Il n'y aura pas de nouvelle augmentation d'impôts durant le quinquennat. Mieux: les impôts baisseront à partir de 2016. Voilà en substance le discours gouvernemental sur les prélèvements obligatoires depuis ces derniers jours.

Sauf que le dossier de la taxation des plus hauts revenus après le rejet de la contribution de 75% par le Conseil constitutionnel met le gouvernement en porte-à-faux. François Hollande n'a-t-il pas annoncé lors de ses voeux son intention de voir un nouveau prélèvement voté en 2013 ?
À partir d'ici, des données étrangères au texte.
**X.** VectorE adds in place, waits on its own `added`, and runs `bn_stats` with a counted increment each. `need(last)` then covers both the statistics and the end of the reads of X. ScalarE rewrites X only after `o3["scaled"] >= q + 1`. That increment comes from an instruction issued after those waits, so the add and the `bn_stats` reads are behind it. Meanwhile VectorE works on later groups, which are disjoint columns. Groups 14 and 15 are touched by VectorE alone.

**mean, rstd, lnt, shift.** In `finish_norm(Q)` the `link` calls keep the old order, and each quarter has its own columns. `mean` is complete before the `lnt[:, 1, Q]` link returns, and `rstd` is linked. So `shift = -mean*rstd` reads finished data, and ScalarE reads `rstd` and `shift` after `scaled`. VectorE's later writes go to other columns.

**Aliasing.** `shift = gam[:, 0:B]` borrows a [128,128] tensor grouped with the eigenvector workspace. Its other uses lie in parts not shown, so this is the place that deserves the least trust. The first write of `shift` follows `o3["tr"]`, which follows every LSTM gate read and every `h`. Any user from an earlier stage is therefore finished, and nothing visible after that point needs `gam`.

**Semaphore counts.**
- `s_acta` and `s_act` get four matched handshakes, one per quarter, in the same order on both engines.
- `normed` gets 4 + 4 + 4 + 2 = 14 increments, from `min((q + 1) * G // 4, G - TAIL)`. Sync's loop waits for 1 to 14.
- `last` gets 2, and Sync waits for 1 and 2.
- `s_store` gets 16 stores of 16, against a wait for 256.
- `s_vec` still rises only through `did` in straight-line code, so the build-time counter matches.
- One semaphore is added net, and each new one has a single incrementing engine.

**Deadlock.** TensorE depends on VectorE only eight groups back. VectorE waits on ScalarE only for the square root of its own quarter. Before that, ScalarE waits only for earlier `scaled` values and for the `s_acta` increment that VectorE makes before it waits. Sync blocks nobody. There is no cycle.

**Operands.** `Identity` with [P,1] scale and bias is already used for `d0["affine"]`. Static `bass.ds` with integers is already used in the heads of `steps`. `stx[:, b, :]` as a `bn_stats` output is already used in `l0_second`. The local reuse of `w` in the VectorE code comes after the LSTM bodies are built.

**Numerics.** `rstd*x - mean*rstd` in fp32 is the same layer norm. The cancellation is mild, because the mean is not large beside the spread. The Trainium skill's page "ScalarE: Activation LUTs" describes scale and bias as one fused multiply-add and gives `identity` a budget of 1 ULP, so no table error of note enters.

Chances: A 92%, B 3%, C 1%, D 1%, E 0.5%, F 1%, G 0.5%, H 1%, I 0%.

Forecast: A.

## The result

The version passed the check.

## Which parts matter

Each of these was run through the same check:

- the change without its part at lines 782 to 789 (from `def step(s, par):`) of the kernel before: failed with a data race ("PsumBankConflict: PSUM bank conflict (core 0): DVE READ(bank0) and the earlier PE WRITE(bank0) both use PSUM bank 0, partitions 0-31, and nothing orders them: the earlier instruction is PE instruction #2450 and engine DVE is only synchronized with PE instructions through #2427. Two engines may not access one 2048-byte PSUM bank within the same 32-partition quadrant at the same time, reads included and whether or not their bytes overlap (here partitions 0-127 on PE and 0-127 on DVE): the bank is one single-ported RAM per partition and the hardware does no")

Du coup, l'opposition s'engouffre dans la brèche. Pour Valérie Pécresse, ancienne ministre UMP du Budget de François Fillon, "le seuil de tolérance fiscale est largement dépassé, on est en overdose fiscale", ce qui "va être fatal pour notre économie"."Pour boucler un budget, il faut soit plus de recettes, soit moins de dépenses. Les baisses des dépenses, on les attend toujours et les recettes ne seront pas au rendez-vous", a ajouté la députée des Yvelines ce matin sur Europe 1.

De son côté, son prédécesseur à Bercy, Eric Woerth, a enfoncé le clou sur le site du Figaro, ce lundi. La France "est la risée du monde entier aujourd'hui sur la fiscalité", a-t-il lancé. Concernant l'annonce d'une stabilité fiscale, il a affirmé : "je n'y crois pas. D'abord parce que Jérôme Cahuzac dit exactement le contraire (...) puisqu'il dit que cette fameuse taxe de 75% qui a été abandonnée ou plutôt jetée par le Conseil constitutionnel, vaudra probablement pour toute la durée du quinquennat, alors qu'elle ne valait que pour deux ans."

Quant à l'ancien ministre UMP Laurent Wauquiez, il a estimé, dimanche, sur RTL : "si le futur dispositif s'avère pérenne, c'est "parce qu'en réalité le gouvernement n'ouvre pas le seul sujet qui compte, qui est la baisse de la dépense publique, il ne s'attaque pas à cette question".